僊天和尚。新羅僧到參。方展坐具擬禮拜。師 捉住云。未發本國時道取一句。其僧無語。師 便推出云。問伊一句便道兩句。又有一僧至 擬禮拜。師云。野狐鬼。見什麼了便禮拜。僧 云。老禿奴。見什麼了便恁問。師云。苦哉苦 哉。僊天今日忘前失後。僧云。要且得時終不 補失。師云。爭不如此。僧云誰。師云。呵呵遠 即遠矣。

48
白話直譯
福州普光和尚。有僧人站在旁邊。師父用手打開胸口說:還能信託老僧的事嗎?僧人說:還有遮掩的地方在。師父又把胸口掩上說:未免太明顯了。僧人說:有什麼地方可以避開?師父說:這是沒有可以避開的地方。僧人說。現在該怎麼做?師父便打了他。
白話口語化新譯
福州普光和尚。。有僧人正在站立時。。禪師用手敞開胸膛說。。你懂得老僧的心意嗎?。學僧回答說。。還留有這個在。。禪師卻把胸口掩起來,說:。未免太顯露了。。僧人說:。有什麼可以躲藏迴避的地方呢?。師父說:。這確實是無處可逃避的地方。。學僧問道。。那現在這個時候該怎麼辦呢?。禪師隨即給予棒喝或棒打。
法義解析
  • 此句為《景德傳燈錄》中的傳記人物標題,標示本則機緣問答的主人翁為福州普光禪師。

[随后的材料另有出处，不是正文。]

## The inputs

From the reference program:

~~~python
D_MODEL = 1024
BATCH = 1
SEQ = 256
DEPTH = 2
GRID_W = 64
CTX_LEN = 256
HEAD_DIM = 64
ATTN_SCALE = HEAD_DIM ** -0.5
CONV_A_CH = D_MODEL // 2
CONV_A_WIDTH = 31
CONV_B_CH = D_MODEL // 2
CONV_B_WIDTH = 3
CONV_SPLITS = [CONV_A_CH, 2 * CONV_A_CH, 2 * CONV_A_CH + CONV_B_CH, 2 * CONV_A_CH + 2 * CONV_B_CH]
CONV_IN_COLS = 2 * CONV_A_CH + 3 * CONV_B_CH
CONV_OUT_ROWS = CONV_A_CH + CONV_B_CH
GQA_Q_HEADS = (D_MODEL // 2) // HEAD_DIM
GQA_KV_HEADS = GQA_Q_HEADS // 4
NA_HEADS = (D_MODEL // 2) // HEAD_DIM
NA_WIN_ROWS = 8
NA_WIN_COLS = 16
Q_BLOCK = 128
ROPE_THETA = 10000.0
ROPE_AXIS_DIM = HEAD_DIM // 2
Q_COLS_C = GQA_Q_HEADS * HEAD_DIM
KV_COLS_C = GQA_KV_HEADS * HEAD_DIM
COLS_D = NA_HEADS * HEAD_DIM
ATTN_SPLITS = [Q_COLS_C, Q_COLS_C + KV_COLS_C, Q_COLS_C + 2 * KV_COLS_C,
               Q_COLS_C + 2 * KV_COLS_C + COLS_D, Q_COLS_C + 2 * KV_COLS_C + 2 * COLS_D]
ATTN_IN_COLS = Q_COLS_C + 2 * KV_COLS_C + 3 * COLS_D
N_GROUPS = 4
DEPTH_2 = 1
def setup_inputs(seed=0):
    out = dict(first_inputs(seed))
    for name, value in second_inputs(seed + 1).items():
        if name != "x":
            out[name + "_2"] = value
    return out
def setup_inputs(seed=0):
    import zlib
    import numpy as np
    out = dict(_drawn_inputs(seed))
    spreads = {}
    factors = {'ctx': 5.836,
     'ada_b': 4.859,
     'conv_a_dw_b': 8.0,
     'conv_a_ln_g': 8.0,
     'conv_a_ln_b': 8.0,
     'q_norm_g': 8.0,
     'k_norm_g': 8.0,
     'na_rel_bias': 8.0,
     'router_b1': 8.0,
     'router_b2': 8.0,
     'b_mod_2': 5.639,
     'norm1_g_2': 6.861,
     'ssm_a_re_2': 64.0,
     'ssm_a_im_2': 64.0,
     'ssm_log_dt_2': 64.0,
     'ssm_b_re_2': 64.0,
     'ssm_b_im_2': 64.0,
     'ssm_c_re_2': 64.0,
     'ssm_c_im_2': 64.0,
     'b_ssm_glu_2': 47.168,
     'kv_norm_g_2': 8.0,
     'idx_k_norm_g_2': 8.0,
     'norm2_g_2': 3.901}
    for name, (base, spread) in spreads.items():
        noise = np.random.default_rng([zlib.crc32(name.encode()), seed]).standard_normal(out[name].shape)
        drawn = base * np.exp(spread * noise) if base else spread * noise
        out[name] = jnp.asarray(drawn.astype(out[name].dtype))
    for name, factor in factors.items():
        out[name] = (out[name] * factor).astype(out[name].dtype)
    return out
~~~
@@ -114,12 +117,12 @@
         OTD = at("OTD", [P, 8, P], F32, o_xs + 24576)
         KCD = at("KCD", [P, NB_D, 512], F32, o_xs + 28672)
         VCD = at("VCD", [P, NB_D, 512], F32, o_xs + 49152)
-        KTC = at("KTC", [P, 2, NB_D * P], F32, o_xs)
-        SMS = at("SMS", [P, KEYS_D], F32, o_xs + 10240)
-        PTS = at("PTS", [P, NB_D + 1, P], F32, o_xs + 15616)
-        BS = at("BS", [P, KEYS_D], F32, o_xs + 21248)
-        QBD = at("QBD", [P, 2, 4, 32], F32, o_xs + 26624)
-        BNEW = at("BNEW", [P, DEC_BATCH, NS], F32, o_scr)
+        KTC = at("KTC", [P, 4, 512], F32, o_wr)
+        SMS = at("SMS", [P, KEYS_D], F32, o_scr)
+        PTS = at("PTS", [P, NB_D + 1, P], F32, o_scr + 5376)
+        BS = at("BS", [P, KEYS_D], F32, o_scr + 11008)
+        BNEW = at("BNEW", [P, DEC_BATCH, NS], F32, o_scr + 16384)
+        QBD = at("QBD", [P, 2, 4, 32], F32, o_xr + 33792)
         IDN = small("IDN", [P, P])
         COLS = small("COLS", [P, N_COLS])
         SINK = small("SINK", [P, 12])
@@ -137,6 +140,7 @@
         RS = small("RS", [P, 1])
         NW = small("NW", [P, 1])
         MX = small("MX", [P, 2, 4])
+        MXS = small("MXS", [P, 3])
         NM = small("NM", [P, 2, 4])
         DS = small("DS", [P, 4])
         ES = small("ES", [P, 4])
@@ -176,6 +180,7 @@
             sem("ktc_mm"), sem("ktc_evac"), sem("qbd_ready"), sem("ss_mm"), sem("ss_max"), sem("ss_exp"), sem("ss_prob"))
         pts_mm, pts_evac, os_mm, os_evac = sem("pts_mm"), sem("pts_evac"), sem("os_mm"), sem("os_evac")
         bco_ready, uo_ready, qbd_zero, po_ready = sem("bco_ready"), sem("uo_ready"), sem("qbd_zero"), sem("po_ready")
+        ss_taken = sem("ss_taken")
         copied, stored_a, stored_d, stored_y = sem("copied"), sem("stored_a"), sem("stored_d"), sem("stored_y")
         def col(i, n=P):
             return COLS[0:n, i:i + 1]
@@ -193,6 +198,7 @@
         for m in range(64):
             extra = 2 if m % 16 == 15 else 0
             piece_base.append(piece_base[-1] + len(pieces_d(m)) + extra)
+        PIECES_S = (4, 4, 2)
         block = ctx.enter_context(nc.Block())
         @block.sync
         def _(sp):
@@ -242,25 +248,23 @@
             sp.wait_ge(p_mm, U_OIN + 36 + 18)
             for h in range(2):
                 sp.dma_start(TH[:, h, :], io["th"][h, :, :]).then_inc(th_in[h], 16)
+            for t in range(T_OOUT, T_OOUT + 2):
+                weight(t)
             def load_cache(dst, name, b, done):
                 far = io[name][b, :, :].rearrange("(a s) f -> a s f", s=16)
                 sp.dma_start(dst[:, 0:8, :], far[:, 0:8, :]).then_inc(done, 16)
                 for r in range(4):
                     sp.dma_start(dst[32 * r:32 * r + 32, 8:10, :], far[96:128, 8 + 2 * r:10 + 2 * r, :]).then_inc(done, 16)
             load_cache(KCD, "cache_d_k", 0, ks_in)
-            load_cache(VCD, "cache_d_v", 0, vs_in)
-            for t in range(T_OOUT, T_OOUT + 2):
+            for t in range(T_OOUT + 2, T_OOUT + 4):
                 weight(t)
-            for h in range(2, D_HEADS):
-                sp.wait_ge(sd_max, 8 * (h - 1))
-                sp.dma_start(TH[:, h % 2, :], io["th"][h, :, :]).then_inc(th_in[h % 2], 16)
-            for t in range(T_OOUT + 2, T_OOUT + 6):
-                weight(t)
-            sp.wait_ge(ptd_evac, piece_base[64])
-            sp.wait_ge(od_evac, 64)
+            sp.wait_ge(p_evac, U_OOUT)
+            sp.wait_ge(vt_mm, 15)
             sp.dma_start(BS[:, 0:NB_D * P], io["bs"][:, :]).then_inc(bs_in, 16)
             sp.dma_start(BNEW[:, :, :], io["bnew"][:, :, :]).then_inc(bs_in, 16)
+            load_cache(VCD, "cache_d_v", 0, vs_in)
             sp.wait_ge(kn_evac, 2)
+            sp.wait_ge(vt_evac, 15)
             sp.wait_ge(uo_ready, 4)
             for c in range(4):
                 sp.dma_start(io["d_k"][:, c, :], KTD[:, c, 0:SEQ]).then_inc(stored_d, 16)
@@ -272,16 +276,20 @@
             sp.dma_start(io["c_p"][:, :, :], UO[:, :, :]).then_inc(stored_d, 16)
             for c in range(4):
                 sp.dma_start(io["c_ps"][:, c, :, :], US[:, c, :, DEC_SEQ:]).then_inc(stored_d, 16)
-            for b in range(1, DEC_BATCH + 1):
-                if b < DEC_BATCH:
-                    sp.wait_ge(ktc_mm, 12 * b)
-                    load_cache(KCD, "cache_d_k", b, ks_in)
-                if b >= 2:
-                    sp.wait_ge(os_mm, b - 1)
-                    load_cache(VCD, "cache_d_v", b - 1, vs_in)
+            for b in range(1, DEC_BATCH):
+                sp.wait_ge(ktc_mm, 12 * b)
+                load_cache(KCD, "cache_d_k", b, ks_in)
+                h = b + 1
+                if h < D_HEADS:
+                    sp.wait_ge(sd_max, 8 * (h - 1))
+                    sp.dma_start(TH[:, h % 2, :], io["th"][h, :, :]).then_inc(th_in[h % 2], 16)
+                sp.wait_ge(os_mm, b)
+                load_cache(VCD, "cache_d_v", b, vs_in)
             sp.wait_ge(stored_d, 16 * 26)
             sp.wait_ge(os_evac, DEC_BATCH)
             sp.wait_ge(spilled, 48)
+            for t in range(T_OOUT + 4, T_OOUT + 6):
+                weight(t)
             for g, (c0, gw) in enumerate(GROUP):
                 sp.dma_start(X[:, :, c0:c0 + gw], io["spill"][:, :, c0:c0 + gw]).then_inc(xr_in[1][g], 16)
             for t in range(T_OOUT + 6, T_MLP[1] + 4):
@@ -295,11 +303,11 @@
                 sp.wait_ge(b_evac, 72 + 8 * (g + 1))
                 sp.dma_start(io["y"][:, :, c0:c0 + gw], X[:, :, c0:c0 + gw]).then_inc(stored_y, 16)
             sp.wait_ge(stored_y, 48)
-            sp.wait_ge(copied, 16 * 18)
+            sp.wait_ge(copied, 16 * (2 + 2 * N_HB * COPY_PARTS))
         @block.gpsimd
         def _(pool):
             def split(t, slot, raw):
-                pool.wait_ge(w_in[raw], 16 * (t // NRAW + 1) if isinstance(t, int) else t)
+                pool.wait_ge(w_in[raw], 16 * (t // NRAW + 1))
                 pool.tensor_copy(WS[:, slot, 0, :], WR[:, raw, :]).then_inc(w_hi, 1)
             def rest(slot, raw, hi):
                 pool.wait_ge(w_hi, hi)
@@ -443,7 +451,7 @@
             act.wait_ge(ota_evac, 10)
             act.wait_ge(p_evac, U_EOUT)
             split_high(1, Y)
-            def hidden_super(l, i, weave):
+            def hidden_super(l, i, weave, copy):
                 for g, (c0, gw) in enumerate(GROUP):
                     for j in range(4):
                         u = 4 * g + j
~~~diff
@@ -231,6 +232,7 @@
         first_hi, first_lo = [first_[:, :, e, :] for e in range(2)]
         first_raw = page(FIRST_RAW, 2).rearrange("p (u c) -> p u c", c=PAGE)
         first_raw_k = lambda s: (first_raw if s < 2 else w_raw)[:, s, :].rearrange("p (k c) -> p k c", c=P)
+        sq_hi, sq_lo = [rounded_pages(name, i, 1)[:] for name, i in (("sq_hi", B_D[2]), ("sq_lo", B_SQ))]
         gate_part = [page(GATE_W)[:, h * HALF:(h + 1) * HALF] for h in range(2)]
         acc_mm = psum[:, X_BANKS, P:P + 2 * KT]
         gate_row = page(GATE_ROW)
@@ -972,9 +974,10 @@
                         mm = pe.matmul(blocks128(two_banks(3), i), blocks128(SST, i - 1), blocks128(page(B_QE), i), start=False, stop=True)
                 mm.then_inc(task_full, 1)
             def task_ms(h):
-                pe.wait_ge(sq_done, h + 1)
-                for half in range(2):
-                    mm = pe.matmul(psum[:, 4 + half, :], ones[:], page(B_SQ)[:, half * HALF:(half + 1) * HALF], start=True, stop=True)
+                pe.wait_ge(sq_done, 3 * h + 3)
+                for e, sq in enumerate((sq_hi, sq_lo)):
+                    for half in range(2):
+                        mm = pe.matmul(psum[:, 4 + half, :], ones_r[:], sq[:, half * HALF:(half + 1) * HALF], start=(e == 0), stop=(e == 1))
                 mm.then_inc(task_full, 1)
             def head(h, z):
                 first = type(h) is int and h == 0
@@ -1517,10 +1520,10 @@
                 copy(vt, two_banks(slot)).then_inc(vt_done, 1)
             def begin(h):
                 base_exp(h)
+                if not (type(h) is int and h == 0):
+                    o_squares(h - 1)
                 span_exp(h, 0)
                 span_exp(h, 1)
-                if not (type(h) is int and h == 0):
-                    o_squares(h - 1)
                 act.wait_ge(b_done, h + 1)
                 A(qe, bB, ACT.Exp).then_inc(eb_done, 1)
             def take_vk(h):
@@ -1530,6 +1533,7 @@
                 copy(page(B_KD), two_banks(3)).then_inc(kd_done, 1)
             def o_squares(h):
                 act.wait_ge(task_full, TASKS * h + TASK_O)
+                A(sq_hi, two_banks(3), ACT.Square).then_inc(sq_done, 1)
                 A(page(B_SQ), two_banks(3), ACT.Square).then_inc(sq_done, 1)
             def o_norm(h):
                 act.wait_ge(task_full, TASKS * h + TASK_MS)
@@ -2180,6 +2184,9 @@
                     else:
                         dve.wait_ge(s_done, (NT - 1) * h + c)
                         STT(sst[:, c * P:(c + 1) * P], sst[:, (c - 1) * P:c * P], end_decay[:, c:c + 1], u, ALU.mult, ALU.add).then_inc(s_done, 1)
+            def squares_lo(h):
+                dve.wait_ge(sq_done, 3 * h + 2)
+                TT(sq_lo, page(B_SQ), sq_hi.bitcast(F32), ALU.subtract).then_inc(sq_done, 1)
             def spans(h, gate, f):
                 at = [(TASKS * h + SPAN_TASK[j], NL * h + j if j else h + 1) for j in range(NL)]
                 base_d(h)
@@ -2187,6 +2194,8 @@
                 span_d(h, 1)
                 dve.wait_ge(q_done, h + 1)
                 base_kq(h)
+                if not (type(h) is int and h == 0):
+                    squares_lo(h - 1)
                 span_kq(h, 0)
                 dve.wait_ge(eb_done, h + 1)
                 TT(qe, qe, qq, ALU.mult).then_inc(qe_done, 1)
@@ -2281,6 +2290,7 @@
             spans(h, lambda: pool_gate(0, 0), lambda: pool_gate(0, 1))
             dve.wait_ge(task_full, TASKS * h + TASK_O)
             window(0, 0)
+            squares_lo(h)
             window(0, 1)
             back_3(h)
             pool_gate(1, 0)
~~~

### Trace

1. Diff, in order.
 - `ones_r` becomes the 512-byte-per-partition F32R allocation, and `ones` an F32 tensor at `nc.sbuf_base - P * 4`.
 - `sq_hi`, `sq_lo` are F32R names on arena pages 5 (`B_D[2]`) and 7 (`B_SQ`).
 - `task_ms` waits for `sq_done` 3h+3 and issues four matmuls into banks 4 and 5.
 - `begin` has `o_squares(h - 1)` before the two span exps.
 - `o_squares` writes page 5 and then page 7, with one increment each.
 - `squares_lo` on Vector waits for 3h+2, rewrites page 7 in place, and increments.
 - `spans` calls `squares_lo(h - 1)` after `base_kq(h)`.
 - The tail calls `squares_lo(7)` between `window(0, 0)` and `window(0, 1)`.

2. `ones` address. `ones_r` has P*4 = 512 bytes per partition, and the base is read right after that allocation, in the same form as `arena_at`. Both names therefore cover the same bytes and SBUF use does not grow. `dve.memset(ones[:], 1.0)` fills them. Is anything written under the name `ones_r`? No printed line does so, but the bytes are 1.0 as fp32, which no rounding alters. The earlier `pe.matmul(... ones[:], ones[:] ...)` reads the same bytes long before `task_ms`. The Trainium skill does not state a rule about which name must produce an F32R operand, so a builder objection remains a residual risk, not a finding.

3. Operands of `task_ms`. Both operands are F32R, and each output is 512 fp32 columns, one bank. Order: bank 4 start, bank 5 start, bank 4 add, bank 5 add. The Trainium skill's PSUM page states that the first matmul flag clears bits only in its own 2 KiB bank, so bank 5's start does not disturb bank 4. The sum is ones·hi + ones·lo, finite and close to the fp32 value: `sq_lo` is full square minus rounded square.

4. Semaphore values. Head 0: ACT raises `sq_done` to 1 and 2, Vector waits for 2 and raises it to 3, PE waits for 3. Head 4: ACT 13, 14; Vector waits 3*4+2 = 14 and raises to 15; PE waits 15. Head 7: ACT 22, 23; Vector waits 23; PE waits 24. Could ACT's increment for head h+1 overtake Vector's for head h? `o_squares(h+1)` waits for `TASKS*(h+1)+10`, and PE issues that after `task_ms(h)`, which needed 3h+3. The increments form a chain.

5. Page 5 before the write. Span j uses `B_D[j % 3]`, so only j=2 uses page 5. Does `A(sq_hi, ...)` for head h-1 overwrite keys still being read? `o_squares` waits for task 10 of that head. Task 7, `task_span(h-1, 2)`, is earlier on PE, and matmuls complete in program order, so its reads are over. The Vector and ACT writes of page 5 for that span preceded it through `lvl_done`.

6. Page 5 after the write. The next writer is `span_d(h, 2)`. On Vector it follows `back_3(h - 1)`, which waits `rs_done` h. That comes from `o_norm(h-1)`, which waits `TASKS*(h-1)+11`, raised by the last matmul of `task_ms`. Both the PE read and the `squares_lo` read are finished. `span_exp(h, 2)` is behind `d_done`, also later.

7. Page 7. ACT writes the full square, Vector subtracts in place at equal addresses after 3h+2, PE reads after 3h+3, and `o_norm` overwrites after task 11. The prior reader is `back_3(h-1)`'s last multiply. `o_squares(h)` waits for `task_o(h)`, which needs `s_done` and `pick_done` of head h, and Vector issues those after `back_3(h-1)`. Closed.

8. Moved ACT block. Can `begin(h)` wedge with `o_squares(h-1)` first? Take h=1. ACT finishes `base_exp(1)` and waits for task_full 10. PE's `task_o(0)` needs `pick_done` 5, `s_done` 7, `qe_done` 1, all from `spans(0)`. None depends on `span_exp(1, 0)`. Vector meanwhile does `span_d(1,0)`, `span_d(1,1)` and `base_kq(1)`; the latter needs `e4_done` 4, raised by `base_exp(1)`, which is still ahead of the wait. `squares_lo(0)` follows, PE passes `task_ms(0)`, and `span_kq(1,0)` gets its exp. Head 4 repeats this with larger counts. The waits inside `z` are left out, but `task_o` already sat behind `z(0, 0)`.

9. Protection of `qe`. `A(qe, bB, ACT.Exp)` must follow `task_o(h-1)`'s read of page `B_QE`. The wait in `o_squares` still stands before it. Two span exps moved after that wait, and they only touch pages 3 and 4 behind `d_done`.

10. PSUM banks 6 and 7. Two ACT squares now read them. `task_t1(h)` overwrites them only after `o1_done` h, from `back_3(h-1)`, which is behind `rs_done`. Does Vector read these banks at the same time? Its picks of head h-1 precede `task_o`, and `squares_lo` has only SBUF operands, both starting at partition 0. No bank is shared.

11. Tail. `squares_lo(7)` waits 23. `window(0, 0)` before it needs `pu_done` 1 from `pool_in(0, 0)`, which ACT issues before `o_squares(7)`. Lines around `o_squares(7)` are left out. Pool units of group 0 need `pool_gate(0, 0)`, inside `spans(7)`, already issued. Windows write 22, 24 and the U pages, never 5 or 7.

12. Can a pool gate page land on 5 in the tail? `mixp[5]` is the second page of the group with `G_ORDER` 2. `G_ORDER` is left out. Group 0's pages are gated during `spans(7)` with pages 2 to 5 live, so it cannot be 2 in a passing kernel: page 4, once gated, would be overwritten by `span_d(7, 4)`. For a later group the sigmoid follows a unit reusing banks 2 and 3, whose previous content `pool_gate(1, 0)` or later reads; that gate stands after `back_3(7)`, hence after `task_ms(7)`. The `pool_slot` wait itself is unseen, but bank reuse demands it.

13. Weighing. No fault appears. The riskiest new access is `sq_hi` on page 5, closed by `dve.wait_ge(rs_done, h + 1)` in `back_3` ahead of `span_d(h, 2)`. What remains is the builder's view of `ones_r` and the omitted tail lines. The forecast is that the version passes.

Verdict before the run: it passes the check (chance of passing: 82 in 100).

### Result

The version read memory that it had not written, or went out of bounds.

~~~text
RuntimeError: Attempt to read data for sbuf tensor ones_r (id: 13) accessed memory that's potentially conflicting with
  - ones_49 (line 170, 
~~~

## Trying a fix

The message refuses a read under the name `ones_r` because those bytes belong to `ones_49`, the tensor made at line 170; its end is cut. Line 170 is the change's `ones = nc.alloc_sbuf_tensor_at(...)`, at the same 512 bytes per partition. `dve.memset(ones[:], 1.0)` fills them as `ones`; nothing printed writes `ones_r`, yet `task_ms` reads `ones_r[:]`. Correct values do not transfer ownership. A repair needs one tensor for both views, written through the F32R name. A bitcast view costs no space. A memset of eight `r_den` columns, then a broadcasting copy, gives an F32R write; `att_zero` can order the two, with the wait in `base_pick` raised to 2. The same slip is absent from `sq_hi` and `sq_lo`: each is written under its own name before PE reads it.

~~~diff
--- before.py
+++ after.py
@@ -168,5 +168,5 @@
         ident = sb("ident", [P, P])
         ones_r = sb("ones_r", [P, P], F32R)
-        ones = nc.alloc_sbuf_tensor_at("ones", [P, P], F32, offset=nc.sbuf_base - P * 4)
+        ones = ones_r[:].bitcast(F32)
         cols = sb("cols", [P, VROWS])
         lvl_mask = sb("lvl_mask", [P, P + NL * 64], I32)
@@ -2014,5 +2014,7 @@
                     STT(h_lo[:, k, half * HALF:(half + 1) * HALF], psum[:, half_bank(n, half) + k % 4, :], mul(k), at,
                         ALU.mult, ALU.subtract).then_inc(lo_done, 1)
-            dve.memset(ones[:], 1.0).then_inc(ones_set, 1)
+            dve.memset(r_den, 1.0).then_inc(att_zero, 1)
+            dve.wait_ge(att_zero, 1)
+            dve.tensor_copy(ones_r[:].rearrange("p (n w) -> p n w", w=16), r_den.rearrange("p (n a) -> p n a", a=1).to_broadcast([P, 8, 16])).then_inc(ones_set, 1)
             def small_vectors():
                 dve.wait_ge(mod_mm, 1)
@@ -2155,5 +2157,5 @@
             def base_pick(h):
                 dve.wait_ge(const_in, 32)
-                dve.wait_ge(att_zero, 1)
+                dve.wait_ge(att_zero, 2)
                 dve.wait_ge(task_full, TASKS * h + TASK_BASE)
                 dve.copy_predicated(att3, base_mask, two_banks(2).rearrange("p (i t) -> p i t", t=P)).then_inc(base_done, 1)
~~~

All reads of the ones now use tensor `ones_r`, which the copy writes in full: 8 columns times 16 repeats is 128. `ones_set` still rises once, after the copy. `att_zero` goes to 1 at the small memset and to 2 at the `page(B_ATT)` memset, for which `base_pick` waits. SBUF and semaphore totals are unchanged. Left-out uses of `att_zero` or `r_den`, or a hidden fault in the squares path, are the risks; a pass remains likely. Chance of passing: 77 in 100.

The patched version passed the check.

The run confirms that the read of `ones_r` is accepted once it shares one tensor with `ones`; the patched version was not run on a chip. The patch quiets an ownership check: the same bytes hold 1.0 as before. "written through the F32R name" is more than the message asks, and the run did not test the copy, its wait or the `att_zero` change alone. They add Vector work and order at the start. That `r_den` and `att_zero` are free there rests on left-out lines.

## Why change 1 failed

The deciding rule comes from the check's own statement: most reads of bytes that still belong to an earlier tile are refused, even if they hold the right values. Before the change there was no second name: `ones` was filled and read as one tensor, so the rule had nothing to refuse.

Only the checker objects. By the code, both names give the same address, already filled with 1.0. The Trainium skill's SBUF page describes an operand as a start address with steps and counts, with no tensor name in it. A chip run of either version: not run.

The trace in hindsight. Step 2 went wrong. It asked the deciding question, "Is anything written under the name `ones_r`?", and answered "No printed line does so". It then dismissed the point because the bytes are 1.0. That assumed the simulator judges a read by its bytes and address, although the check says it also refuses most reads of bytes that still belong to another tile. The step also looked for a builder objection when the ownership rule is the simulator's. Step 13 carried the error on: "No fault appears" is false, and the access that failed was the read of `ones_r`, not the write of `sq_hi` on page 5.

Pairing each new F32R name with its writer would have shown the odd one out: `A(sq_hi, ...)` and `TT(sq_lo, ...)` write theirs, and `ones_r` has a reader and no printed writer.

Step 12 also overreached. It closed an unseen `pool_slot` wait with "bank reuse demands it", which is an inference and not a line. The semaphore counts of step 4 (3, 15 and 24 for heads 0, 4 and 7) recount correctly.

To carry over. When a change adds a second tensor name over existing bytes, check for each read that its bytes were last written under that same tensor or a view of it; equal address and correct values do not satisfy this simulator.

    此處為禪宗燈錄中機緣問答的敘事起手,記錄禪僧參問時的當下威儀與行止場景。

    禪宗機緣問答中,祖師往往不落語言文字,而藉由行住坐臥、肢體動作(如開胸、掩胸等)直接顯露本分事,藉此勘驗學人是否能契悟心性。

    福州普光和尚以手開胸展示胸臆,藉此向學僧垂示禪機,問對方是否能領會其中意旨,不落言詮,直指本分事。

    此處為禪宗燈錄中師僧機鋒對答的過場句,記錄學僧針對普光和尚提問之回應。

    此處為禪宗機鋒問答。
    普光和尚以手開胸問僧是否委悉老僧之事,僧以「猶有遮箇在」機應,指胸中(即本分事或法身本體)尚存一物或有一機契在,隨後引發師徒進一步的棒喝與勘驗。

    本則公案展現禪宗師僧之間藉由開胸與掩胸之動作機鋒,瞬息之間轉換權巧,示現即心即佛、不立文字的禪法旨趣,勘驗學人當下悟境。

    此處禪宗機緣中,僧答言「猶有遮箇在」意指尚有形跡或障礙,和尚因而掩胸並謂「不妨太顯」,意謂若落於言語、心跡或形相之顯露,則離本分禪契悟之旨過遠,契驗學人是否能見及離於顯晦的實際。

    此為禪宗燈錄中常見之機鋒對答語句,記錄參學僧人與禪師之間的問答往來,直顯禪宗不立文字、直指人心之宗風。

    此處禪宗機鋒詰問,僧人承接前文師父「不妨太顯」之語,進一步詰問在法身全露、毫無遮掩之際,還能往何處迴避或藏身,藉此探觸無相無形之真理境界。

    禪宗語錄中禪師對學僧問話之直接應答,用以打破學僧之意識思量與執著。

    禪宗語境中,師父藉由「無避處」指出真理或本分事無所不在、無可遁形,無須向外尋求藏身或逃避之處。

    此處為禪宗燈錄中學僧與禪師機鋒對答的承接語,用以引出後續針對當下境界的追問。

    此處為禪宗機鋒問答,僧人進一步追問在「無避處」的當下境界或實相中,學人應當如何契會或作此應對。

    此處禪師以實際的棒打動作切斷學僧的思維與言議,不立文字、直指人心,為禪宗打破概念網羅、促使學人當下契悟的常見教學手段。

名相註解
  • 普光和尚:禪宗法嗣,此處指住錫於福州的普光禪師。
  • 立次:站立的時候、立於次序中。
  • 開胸:禪宗機鋒的一種表相動作,藉由敞開胸懷以示赤裸本心或法身境界。
  • 委:解會、明白、體究。
  • 掩胸:禪林中以動作表法之機鋒,用以指示心性本體之開合隱顯。
  • 避處:指藏身、迴避或可供隱蔽之處,此處於禪宗語境中用以探究本分事之所在。
  • 即今:現前、當下、此時。

福州普光和尚。有僧立次。師以手開胸云。還 委老僧事麼。僧云。猶有遮箇在。師却掩胸云。 不妨太顯。僧云。有什麼避處。師云。的是無避 處。僧云。即今作麼生。師便打。